Task material >>
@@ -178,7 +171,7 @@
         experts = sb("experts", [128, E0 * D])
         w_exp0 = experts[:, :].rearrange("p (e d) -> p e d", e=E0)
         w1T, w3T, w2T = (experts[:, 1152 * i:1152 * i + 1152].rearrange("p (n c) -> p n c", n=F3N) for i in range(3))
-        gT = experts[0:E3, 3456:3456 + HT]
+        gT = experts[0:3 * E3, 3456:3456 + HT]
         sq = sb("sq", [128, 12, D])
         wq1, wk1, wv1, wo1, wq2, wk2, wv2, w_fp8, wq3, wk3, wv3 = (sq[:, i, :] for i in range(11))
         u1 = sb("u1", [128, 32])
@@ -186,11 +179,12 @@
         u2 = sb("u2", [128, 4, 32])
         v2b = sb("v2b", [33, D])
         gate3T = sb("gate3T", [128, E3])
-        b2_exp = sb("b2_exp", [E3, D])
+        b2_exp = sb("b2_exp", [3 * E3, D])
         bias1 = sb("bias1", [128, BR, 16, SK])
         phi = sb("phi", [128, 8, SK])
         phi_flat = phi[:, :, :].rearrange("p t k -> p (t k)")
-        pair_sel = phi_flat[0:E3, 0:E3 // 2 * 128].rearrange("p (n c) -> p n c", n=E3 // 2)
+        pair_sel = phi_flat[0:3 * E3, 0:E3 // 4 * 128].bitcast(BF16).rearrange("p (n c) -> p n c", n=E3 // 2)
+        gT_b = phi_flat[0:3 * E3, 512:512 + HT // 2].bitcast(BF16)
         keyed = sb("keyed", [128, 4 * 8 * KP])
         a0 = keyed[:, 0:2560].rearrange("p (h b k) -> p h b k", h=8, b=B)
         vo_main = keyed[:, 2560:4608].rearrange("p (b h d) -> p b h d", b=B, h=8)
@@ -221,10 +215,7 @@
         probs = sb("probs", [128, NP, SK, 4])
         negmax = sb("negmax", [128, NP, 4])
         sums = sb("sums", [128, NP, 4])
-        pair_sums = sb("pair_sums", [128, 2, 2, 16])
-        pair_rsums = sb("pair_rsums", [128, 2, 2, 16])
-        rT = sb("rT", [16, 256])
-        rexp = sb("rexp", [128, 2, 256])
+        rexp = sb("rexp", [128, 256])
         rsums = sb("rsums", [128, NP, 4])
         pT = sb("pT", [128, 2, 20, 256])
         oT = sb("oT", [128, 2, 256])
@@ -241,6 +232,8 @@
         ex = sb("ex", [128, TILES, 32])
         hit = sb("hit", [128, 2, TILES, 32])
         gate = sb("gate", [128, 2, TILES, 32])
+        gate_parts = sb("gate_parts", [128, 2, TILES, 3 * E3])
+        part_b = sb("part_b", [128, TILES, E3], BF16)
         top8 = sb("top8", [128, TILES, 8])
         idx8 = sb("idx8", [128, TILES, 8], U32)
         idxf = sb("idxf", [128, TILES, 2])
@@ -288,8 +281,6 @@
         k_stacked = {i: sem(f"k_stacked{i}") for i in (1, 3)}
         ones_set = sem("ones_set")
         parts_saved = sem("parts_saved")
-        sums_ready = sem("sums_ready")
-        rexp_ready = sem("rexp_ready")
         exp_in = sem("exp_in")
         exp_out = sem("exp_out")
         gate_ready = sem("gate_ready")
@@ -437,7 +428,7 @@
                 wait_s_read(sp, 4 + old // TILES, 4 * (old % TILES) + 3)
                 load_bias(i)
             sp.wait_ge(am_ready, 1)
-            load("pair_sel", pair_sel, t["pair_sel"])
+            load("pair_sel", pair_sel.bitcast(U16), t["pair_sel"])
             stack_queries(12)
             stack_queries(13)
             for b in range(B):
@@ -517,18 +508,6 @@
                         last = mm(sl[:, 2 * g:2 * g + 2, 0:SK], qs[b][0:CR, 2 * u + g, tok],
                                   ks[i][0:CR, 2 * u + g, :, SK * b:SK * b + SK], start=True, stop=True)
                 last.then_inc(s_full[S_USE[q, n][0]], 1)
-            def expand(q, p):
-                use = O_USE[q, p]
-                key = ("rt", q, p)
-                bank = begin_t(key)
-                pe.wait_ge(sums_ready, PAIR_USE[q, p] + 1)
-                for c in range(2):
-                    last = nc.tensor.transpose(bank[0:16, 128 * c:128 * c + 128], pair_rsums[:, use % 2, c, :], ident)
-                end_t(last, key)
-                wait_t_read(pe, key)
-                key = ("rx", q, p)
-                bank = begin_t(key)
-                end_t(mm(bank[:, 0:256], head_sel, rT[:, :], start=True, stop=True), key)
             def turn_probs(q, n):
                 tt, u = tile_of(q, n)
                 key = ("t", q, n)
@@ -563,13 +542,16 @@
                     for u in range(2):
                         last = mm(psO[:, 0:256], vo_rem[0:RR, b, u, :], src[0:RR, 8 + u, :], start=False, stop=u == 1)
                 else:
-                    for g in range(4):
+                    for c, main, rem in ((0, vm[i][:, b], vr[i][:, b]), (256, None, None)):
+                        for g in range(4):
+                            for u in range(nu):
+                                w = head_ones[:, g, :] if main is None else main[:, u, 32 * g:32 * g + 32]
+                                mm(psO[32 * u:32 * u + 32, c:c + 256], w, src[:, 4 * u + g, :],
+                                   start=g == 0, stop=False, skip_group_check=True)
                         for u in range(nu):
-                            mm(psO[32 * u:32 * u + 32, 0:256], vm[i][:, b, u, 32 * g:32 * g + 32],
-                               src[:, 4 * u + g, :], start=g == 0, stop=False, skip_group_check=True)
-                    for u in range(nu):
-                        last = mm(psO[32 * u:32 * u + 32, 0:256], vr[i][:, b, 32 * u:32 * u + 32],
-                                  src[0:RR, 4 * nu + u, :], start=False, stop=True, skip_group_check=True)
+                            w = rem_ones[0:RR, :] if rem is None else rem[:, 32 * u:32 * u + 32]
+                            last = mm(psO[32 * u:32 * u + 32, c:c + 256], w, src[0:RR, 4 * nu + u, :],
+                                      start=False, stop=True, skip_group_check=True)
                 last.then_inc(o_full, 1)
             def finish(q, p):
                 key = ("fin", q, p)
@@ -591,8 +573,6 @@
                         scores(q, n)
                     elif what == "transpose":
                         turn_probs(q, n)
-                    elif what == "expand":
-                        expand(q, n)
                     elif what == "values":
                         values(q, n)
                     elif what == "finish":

Exercise prompt >>
Once more, print every line of the material exactly.

Exercise response >>
@@ -178,7 +171,7 @@
         experts = sb("experts", [128, E0 * D])
         w_exp0 = experts[:, :].rearrange("p (e d) -> p e d", e=E0)
         w1T, w3T, w2T = (experts[:, 1152 * i:1152 * i + 1152].rearrange("p (n c) -> p n c", n=F3N) for i in range(3))
-        gT = experts[0:E3, 3456:3456 + HT]
+        gT = experts[0:3 * E3, 3456:3456 + HT]
         sq = sb("sq", [128, 12, D])
         wq1, wk1, wv1, wo1, wq2, wk2, wv2, w_fp8, wq3, wk3, wv3 = (sq[:, i, :] for i in range(11))
         u1 = sb("u1", [128, 32])
@@ -186,11 +179,12 @@
         u2 = sb("u2", [128, 4, 32])
         v2b = sb("v2b", [33, D])
         gate3T = sb("gate3T", [128, E3])
-        b2_exp = sb("b2_exp", [E3, D])
+        b2_exp = sb("b2_exp", [3 * E3, D])
         bias1 = sb("bias1", [128, BR, 16, SK])
         phi = sb("phi", [128, 8, SK])
         phi_flat = phi[:, :, :].rearrange("p t k -> p (t k)")
-        pair_sel = phi_flat[0:E3, 0:E3 // 2 * 128].rearrange("p (n c) -> p n c", n=E3 // 2)
+        pair_sel = phi_flat[0:3 * E3, 0:E3 // 4 * 128].bitcast(BF16).rearrange("p (n c) -> p n c", n=E3 // 2)
+        gT_b = phi_flat[0:3 * E3, 512:512 + HT // 2].bitcast(BF16)
         keyed = sb("keyed", [128, 4 * 8 * KP])
         a0 = keyed[:, 0:2560].rearrange("p (h b k) -> p h b k", h=8, b=B)
         vo_main = keyed[:, 2560:4608].rearrange("p (b h d) -> p b h d", b=B, h=8)
@@ -221,10 +215,7 @@
         probs = sb("probs", [128, NP, SK, 4])
         negmax = sb("negmax", [128, NP, 4])
         sums = sb("sums", [128, NP, 4])
-        pair_sums = sb("pair_sums", [128, 2, 2, 16])
-        pair_rsums = sb("pair_rsums", [128, 2, 2, 16])
-        rT = sb("rT", [16, 256])
-        rexp = sb("rexp", [128, 2, 256])
+        rexp = sb("rexp", [128, 256])
         rsums = sb("rsums", [128, NP, 4])
         pT = sb("pT", [128, 2, 20, 256])
         oT = sb("oT", [128, 2, 256])
@@ -241,6 +232,8 @@
         ex = sb("ex", [128, TILES, 32])
         hit = sb("hit", [128, 2, TILES, 32])
         gate = sb("gate", [128, 2, TILES, 32])
+        gate_parts = sb("gate_parts", [128, 2, TILES, 3 * E3])
+        part_b = sb("part_b", [128, TILES, E3], BF16)
         top8 = sb("top8", [128, TILES, 8])
         idx8 = sb("idx8", [128, TILES, 8], U32)
         idxf = sb("idxf", [128, TILES, 2])
@@ -288,8 +281,6 @@
         k_stacked = {i: sem(f"k_stacked{i}") for i in (1, 3)}
         ones_set = sem("ones_set")
         parts_saved = sem("parts_saved")
-        sums_ready = sem("sums_ready")
-        rexp_ready = sem("rexp_ready")
         exp_in = sem("exp_in")
         exp_out = sem("exp_out")
         gate_ready = sem("gate_ready")
@@ -437,7 +428,7 @@
                 wait_s_read(sp, 4 + old // TILES, 4 * (old % TILES) + 3)
                 load_bias(i)
             sp.wait_ge(am_ready, 1)
-            load("pair_sel", pair_sel, t["pair_sel"])
+            load("pair_sel", pair_sel.bitcast(U16), t["pair_sel"])
             stack_queries(12)
             stack_queries(13)
             for b in range(B):
@@ -517,18 +508,6 @@
                         last = mm(sl[:, 2 * g:2 * g + 2, 0:SK], qs[b][0:CR, 2 * u + g, tok],
                                   ks[i][0:CR, 2 * u + g, :, SK * b:SK * b + SK], start=True, stop=True)
                 last.then_inc(s_full[S_USE[q, n][0]], 1)
-            def expand(q, p):
-                use = O_USE[q, p]
-                key = ("rt", q, p)
-                bank = begin_t(key)
-                pe.wait_ge(sums_ready, PAIR_USE[q, p] + 1)
-                for c in range(2):
-                    last = nc.tensor.transpose(bank[0:16, 128 * c:128 * c + 128], pair_rsums[:, use % 2, c, :], ident)
-                end_t(last, key)
-                wait_t_read(pe, key)
-                key = ("rx", q, p)
-                bank = begin_t(key)
-                end_t(mm(bank[:, 0:256], head_sel, rT[:, :], start=True, stop=True), key)
             def turn_probs(q, n):
                 tt, u = tile_of(q, n)
                 key = ("t", q, n)
@@ -563,13 +542,16 @@
                     for u in range(2):
                         last = mm(psO[:, 0:256], vo_rem[0:RR, b, u, :], src[0:RR, 8 + u, :], start=False, stop=u == 1)
                 else:
-                    for g in range(4):
+                    for c, main, rem in ((0, vm[i][:, b], vr[i][:, b]), (256, None, None)):
+                        for g in range(4):
+                            for u in range(nu):
+                                w = head_ones[:, g, :] if main is None else main[:, u, 32 * g:32 * g + 32]
+                                mm(psO[32 * u:32 * u + 32, c:c + 256], w, src[:, 4 * u + g, :],
+                                   start=g == 0, stop=False, skip_group_check=True)
                         for u in range(nu):
-                            mm(psO[32 * u:32 * u + 32, 0:256], vm[i][:, b, u, 32 * g:32 * g + 32],
-                               src[:, 4 * u + g, :], start=g == 0, stop=False, skip_group_check=True)
-                    for u in range(nu):
-                        last = mm(psO[32 * u:32 * u + 32, 0:256], vr[i][:, b, 32 * u:32 * u + 32],
-                                  src[0:RR, 4 * nu + u, :], start=False, stop=True, skip_group_check=True)
+                            w = rem_ones[0:RR, :] if rem is None else rem[:, 32 * u:32 * u + 32]
+                            last = mm(psO[32 * u:32 * u + 32, c:c + 256], w, src[0:RR, 4 * nu + u, :],
+                                      start=False, stop=True, skip_group_check=True)
                 last.then_inc(o_full, 1)
             def finish(q, p):
                 key = ("fin", q, p)
@@ -591,8 +573,6 @@
                         scores(q, n)
                     elif what == "transpose":
                         turn_probs(q, n)
-                    elif what == "expand":
-                        expand(q, n)
                     elif what == "values":
                         values(q, n)
                     elif what == "finish":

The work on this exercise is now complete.